Si el trabajo nos enferma y además nos permite cada vez menos cubrir nuestras necesidades, me pregunto, ¿por qué no cambiamos nuestra manera de proceder? ¿Por qué no reducimos el tiempo que dedicamos al empleo y nos damos más tiempo para trabajar? ¿Por qué no pasamos de una concepción limitada o restrictiva del trabajo a una extensiva y abierta? ¿Por qué aceptar que somos únicamente consumidores y productores? Si nuestro modelo de sociedad es cada vez más nocivo para vivir, está acomodado en una economía de mercado donde el crecimiento es todavía buscado con desesperación y, sin embargo, no permite las condiciones necesarias para una vida sostenible de toda la ciudadanía ¿por qué somos incapaces de cambiar nuestros comportamientos? ¿Es posible una reducción del tiempo que dedicamos al empleo? La jornada de 40 horas semanales se aprobó en el siglo pasado, ¿no es hora de revisar este tiempo dedicado al empleo?
Ya en 1516 Thomas Moro, en Utopía, apuesta por un horario de 6 horas, duración más que suficiente, según el autor, para procurarse los recursos necesarios para cubrir las necesidades básicas. Campanella, en su obra Cité du soleil, de 1611, apuesta por 4 horas por día tanto para hombres como para mujeres. Quizá con esta propuesta la tan reclamada conciliación de la vida familiar y laboral fuese posible y la vida más sostenible.

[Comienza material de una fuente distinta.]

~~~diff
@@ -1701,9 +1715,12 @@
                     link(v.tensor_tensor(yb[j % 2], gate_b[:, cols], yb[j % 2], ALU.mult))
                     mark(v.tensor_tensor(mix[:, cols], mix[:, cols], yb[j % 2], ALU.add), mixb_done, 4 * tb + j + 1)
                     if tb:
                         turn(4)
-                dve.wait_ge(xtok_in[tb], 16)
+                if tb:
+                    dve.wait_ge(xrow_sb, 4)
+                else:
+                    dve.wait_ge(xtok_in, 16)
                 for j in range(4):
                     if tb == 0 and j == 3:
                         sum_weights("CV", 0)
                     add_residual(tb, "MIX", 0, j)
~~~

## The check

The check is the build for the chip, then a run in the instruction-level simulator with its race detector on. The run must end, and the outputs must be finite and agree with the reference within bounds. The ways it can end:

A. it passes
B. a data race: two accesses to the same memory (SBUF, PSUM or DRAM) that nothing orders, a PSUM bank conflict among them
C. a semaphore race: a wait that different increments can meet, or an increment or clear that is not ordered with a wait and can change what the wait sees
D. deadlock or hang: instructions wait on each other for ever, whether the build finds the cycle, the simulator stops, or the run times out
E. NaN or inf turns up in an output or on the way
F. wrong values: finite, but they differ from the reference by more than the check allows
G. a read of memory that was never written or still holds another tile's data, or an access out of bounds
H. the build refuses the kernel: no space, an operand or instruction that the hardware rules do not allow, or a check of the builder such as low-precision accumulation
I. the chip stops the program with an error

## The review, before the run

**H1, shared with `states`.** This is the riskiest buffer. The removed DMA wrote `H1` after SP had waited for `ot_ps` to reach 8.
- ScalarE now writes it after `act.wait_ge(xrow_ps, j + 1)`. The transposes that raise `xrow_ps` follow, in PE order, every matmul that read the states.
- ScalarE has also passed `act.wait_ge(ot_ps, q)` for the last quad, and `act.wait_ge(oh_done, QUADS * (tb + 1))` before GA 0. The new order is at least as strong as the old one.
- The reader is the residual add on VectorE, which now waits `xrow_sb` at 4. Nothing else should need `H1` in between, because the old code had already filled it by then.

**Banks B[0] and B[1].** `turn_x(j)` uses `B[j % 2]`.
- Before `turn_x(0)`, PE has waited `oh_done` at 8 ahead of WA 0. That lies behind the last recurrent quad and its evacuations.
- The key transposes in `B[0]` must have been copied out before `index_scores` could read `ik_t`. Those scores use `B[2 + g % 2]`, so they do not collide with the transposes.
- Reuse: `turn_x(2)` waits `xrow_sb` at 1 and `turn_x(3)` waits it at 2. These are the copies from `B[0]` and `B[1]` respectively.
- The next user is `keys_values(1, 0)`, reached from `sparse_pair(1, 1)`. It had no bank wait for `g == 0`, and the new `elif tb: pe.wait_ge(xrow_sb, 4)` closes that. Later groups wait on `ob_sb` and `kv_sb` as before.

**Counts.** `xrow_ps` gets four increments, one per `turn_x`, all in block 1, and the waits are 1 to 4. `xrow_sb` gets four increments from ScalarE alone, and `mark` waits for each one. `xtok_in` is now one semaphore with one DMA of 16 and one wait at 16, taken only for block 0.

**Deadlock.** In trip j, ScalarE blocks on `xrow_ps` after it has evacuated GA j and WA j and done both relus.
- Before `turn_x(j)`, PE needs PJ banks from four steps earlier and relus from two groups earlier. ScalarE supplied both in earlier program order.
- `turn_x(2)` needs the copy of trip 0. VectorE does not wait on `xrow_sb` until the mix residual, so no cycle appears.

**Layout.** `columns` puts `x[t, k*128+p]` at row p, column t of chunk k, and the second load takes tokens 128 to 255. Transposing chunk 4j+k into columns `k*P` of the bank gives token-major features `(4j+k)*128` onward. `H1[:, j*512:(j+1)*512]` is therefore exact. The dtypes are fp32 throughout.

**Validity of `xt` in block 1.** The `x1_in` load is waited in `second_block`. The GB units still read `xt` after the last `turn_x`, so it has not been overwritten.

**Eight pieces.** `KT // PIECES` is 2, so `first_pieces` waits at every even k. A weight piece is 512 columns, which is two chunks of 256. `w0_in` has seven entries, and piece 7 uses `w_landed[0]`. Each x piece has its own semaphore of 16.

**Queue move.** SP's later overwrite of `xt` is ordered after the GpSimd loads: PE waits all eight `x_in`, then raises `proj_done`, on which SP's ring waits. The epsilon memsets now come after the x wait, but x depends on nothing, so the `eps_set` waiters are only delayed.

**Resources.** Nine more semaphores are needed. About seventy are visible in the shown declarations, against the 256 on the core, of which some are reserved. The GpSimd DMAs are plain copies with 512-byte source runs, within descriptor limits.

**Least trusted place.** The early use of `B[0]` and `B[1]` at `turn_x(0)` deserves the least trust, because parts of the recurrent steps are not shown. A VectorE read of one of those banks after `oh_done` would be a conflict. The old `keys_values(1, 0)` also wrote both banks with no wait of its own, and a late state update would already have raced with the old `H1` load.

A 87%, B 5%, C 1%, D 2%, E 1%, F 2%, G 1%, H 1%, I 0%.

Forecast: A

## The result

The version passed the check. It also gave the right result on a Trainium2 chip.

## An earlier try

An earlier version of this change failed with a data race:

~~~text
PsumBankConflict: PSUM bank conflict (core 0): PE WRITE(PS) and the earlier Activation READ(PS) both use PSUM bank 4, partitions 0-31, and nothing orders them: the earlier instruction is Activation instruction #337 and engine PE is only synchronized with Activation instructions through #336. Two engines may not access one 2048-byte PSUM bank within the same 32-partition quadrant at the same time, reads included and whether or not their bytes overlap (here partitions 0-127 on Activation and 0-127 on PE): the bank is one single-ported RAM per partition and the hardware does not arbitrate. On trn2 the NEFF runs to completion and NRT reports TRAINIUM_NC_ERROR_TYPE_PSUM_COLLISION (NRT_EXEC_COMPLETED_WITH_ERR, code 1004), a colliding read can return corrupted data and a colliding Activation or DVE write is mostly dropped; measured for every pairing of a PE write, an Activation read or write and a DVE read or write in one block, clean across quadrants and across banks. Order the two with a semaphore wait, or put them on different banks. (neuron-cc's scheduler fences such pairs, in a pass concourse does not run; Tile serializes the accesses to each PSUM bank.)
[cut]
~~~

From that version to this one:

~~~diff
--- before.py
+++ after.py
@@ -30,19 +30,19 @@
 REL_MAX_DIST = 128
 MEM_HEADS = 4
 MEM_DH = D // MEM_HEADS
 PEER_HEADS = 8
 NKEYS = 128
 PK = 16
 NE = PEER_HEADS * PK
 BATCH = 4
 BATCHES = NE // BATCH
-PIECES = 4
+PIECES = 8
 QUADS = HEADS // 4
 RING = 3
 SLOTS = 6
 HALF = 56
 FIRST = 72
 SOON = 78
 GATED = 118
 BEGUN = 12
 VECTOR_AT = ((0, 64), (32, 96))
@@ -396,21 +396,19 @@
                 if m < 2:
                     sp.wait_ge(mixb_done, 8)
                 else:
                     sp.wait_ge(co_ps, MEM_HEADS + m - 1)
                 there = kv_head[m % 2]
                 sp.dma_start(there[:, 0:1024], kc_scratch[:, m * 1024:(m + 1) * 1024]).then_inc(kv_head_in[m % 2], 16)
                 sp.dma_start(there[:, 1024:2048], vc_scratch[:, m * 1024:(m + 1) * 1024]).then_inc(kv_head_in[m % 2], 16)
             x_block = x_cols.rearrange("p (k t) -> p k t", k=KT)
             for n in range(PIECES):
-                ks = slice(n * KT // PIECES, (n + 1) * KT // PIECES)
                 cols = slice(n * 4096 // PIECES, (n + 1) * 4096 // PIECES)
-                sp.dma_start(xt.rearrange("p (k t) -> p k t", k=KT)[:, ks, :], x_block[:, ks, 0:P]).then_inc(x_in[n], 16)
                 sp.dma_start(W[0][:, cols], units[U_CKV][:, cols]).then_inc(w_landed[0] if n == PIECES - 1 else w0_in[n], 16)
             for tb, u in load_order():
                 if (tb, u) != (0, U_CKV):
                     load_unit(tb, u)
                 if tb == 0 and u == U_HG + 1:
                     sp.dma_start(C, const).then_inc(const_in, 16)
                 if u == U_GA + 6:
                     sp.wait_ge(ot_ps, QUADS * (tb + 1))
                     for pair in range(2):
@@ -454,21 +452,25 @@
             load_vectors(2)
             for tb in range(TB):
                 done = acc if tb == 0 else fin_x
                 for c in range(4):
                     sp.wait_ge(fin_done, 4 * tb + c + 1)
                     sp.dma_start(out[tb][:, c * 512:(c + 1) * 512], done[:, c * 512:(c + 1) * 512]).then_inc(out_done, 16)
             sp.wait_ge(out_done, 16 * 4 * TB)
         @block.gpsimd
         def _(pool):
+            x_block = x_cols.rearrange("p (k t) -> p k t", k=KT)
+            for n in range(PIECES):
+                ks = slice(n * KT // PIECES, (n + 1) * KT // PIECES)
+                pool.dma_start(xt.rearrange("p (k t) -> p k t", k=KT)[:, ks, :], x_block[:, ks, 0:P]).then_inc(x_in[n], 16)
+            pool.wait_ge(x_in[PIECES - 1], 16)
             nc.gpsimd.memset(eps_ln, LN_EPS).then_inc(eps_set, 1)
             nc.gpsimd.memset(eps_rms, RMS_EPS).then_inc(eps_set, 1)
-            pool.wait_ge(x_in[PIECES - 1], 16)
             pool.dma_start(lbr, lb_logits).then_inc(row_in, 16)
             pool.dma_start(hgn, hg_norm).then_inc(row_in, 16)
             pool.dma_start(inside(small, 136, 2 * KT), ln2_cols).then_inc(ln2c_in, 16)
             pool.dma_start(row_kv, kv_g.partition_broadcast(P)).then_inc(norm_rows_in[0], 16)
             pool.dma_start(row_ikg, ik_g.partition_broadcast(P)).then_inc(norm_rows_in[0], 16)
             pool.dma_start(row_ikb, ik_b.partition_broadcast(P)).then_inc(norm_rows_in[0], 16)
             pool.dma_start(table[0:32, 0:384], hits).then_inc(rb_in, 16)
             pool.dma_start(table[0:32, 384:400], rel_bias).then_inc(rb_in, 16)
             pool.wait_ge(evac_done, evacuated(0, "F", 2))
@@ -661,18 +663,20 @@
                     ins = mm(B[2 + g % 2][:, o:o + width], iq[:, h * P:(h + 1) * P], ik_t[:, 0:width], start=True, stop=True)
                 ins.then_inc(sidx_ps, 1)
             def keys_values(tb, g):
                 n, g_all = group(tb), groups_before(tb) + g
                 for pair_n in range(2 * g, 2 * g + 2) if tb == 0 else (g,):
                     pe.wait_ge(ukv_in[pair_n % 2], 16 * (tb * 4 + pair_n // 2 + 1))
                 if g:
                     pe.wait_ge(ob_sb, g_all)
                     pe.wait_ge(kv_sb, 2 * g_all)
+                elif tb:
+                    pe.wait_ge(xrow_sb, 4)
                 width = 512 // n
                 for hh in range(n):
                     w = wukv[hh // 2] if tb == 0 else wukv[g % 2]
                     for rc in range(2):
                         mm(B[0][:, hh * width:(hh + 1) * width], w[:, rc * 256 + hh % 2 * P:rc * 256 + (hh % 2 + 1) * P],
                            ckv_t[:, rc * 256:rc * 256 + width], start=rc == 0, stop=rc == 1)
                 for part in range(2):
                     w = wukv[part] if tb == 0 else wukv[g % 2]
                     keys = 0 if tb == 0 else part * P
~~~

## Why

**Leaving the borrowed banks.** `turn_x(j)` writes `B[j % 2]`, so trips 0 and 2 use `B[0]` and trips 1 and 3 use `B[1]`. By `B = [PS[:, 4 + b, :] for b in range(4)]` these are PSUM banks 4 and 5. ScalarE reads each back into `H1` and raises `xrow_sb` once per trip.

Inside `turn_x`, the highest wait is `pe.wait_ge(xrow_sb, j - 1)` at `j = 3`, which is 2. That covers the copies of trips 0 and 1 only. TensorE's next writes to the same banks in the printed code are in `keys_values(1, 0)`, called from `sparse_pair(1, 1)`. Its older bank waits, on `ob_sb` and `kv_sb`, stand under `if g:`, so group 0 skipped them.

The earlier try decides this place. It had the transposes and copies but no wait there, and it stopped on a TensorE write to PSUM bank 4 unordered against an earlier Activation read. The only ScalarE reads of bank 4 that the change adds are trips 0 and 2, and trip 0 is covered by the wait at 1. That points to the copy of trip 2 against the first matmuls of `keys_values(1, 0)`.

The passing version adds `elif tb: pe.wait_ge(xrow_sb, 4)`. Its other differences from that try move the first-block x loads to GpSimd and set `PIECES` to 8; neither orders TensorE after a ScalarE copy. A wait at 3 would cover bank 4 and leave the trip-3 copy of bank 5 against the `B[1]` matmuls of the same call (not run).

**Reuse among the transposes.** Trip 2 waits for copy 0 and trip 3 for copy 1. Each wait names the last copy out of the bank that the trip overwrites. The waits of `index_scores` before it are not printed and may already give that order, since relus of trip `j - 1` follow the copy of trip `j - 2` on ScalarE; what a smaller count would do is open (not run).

Muy a nuestro pesar somos seres dependientes y vulnerables, la COVID nos lo ha recordado de forma tremendamente dolorosa. Cuidar siempre ha sido indispensable, cuidar el medio en el que habitamos y cuidar a los que tenemos alrededor, aunque parece un descubrimiento de última hora para algunos que nos instan a autocuidarnos. Pero para ello necesitamos tiempo, reformular prioridades. Tiempo que perdemos en empleos que no cubren nuestras necesidades vitales. Ni sindicatos ni políticos parecen, en general, estar interesados en este tema. Están intentando volver a la situación anterior a la reforma laboral del 2012, pero desde luego no intentando llegar al fondo del asunto, que no es otro que un cambio en la concepción que tiene la sociedad del trabajo.
Subida del salario mínimo y reducción del tiempo laboral, ese es el punto de partida para, como Augusto en Niebla, no ser caminantes sino paseantes de la vida. Tener tiempo para mirar al horizonte cuando a mediodía se levanta la niebla y deja ver el tenue sol de enero, mientras le cuento a mi hijo que los vagos no son los que no tienen empleo sino los que ahogan sus pensamientos.
Economistas sin Fronteras no se identifica necesariamente con la opinión de la autora y ésta no compromete a ninguna de las organizaciones con las que colabora.